3. Replace the tyres
Unless you’re buying a prestige car, chances are the tyres on your used vehicle won’t be great. In fact, it’s likely the dealer or seller will have fitted budget brand tyres to the car!
As a rule, I usually get AA Tyres out to fit new rubber for me. The only time I don’t change the tyres is if I know they are new. One way to be sure is by checking the manufacturing date stamp on the sidewall. It might say something like 0416 (week 4 of 52, in the year 2016).
4. Replace the brake discs and pads
The thing about vehicle brakes is you seldom know what quality of parts got fitted. In fact, you don’t even know if they got fitted correctly by the previous owner!
Brake discs and pads aren’t difficult to change. All you need is a few basic tools, axle stands, and a trolley jack. You can buy the parts cheap from places like EuroCarParts. Just make sure you stick to well-known brands. I also recommend “bleeding” the brake fluid for a sharper pedal response.
5. Have a “cam belt kit” fitted by a garage
Now here is one of those mechanical jobs that are best left to a garage. You might not know it, but the cam belt isn’t the only thing you should check. The tensioners (the “rollers” they fit on) and the water pump should also get replaced at the same time.
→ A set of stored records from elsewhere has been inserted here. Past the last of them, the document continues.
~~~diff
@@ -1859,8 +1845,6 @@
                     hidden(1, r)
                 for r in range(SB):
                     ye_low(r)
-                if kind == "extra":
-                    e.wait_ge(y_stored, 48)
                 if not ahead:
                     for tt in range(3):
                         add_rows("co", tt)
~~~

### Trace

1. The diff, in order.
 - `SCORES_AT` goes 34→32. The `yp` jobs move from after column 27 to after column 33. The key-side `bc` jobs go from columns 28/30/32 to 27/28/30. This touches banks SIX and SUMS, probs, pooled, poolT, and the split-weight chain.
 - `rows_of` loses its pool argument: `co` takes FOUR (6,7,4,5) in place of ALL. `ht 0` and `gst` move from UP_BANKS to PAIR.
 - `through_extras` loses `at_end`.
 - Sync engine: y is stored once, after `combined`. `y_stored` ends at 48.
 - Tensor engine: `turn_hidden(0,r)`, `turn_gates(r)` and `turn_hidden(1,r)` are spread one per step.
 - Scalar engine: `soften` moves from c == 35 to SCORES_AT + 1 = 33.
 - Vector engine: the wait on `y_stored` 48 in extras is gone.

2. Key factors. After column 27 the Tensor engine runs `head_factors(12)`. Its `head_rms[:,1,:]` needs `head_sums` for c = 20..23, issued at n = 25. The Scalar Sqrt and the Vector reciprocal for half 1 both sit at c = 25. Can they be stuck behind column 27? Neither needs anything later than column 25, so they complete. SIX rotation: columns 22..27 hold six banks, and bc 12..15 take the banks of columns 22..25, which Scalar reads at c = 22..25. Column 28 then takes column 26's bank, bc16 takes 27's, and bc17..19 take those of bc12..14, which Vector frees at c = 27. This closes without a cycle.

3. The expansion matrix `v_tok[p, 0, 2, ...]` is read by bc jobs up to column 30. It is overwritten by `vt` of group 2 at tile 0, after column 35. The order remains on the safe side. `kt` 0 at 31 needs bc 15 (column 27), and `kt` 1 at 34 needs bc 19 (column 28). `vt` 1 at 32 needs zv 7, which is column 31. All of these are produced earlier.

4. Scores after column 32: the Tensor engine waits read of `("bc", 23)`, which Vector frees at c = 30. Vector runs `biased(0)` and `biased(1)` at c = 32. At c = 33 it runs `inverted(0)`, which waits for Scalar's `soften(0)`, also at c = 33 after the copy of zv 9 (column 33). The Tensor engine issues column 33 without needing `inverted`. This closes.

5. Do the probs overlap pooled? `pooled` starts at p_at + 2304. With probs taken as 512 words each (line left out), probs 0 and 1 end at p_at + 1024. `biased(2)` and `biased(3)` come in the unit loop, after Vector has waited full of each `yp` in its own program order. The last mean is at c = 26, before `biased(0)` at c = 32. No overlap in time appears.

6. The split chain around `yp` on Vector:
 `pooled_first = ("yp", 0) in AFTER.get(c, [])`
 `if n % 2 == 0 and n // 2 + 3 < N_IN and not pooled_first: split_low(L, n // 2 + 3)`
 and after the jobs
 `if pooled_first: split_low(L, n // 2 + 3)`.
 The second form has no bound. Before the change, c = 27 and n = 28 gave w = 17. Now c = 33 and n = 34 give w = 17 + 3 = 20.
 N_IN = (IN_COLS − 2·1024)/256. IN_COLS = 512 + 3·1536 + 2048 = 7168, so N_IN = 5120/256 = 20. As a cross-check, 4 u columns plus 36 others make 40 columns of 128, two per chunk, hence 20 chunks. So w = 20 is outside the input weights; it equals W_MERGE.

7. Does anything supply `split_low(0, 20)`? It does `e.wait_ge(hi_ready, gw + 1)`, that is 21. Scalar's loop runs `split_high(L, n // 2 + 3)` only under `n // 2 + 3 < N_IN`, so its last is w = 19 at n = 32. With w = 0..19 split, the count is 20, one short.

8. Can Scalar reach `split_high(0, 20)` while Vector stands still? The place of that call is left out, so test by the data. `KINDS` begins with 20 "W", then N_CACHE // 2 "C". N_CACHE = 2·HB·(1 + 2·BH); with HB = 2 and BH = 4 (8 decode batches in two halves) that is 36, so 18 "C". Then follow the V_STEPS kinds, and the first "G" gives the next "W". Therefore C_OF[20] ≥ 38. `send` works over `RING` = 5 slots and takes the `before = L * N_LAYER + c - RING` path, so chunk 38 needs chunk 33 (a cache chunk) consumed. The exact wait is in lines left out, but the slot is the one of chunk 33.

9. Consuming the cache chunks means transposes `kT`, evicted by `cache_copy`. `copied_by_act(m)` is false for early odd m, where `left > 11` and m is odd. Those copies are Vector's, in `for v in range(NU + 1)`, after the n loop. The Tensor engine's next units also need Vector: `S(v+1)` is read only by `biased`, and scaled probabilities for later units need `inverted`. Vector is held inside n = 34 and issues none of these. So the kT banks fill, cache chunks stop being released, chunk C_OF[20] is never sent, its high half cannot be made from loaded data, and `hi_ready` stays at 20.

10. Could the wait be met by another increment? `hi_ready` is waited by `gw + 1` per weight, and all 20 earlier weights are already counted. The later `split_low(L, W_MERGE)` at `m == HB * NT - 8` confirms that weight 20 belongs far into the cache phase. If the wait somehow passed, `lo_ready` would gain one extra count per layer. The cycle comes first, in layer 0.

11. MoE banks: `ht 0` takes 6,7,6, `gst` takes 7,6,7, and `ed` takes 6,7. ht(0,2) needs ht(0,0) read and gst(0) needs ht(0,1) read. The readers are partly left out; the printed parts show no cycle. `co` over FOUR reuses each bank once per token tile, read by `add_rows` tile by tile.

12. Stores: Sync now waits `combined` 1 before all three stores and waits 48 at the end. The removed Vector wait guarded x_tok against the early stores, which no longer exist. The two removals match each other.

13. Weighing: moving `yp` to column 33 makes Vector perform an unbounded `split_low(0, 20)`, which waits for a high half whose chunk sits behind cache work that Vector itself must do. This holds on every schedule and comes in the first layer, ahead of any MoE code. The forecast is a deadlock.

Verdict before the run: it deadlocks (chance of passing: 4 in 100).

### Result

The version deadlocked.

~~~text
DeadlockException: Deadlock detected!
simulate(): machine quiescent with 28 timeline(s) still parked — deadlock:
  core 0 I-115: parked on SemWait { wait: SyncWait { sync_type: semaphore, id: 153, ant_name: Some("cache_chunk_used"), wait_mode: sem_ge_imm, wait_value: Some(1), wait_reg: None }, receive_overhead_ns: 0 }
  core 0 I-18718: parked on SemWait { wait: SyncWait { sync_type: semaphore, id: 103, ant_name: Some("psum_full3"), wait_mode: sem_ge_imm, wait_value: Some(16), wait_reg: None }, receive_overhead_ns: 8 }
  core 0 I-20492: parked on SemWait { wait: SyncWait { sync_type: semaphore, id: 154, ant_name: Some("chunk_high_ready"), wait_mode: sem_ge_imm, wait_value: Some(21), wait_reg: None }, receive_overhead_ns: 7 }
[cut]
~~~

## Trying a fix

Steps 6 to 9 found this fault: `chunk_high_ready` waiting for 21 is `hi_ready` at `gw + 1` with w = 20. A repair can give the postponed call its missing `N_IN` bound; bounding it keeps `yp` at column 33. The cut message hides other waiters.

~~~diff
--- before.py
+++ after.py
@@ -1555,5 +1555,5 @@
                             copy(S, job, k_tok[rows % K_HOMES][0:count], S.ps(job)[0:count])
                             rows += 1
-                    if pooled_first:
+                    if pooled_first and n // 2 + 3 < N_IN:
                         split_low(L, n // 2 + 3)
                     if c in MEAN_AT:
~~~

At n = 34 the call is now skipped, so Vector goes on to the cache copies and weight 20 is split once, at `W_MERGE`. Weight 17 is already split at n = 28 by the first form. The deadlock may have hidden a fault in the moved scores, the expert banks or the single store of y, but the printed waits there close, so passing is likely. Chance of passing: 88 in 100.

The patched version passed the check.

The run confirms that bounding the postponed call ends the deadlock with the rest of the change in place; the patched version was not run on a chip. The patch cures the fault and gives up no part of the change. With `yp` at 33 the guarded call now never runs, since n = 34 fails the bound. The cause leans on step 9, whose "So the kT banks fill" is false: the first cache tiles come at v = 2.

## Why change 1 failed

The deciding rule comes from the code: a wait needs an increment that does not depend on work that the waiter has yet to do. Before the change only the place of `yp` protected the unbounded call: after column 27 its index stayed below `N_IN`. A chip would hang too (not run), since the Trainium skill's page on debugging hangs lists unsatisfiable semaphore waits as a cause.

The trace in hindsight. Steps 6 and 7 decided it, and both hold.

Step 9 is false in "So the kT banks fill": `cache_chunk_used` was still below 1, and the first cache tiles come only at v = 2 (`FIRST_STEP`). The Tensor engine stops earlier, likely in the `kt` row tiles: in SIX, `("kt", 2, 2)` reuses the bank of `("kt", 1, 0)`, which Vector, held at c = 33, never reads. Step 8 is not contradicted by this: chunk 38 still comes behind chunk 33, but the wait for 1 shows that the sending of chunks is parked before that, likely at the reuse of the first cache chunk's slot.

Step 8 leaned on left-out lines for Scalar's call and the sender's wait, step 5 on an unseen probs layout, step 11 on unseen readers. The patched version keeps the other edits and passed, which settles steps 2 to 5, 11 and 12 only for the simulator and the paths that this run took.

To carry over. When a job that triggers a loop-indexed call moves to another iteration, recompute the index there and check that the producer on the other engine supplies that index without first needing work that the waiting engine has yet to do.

Whenever I buy a used car, I always get a new cam belt kit fitted. Let’s face it. It’s cheaper to pay £300 for the work and have peace of mind than £1,000+ for a new engine if your cam belt snaps!
6. Carry out a service on the car
At the same time as having the cam belt kit fitted, I usually have the engine serviced too. Believe it or not, it works out cheaper to have all this work done at the same time. Aside from the oil and filter, I like to have the coolant, brake fluid and power steering fluid replaced.
Doing so means that the car will now run on fresh fluids. I don’t have to worry about it overheating or under-performing!
7. Go on a long motorway journey
Today’s modern cars often suffer from one thing. People don’t drive them on long distances! As a result, the upper parts of the engine get coked up with carbon deposits. One way to clear all that carbon is by going on a high-speed motorway journey.
In essence, you are “blowing away” the deposit from the engine. It’s also a good idea to do that in a diesel car. In either case, short journeys can block up parts like the EGR valve. When that stops working, your engine’s emissions will rise. Plus, the car will run rough and use more fuel. And last, but not least, it could even cause the car to fail its next MOT!
Just be sure to fill up with fuel before you set off down the motorway!
8. Get some breakdown cover
The final thing I do whenever I buy any used car is to take out breakdown cover. It doesn’t matter whether you get cover from the AA, RAC or Green Flag. What does matter is that you’ve got some backup should your car stop working on the road.
There’s nothing worse than trying to deal with a mechanical emergency on the roadside. Especially if you happen to have your family in tow with you.
I hope you’ve found this blog post useful today. The points I’ve made might seem a bit overkill to some people. But, they are necessary for trouble-free motoring!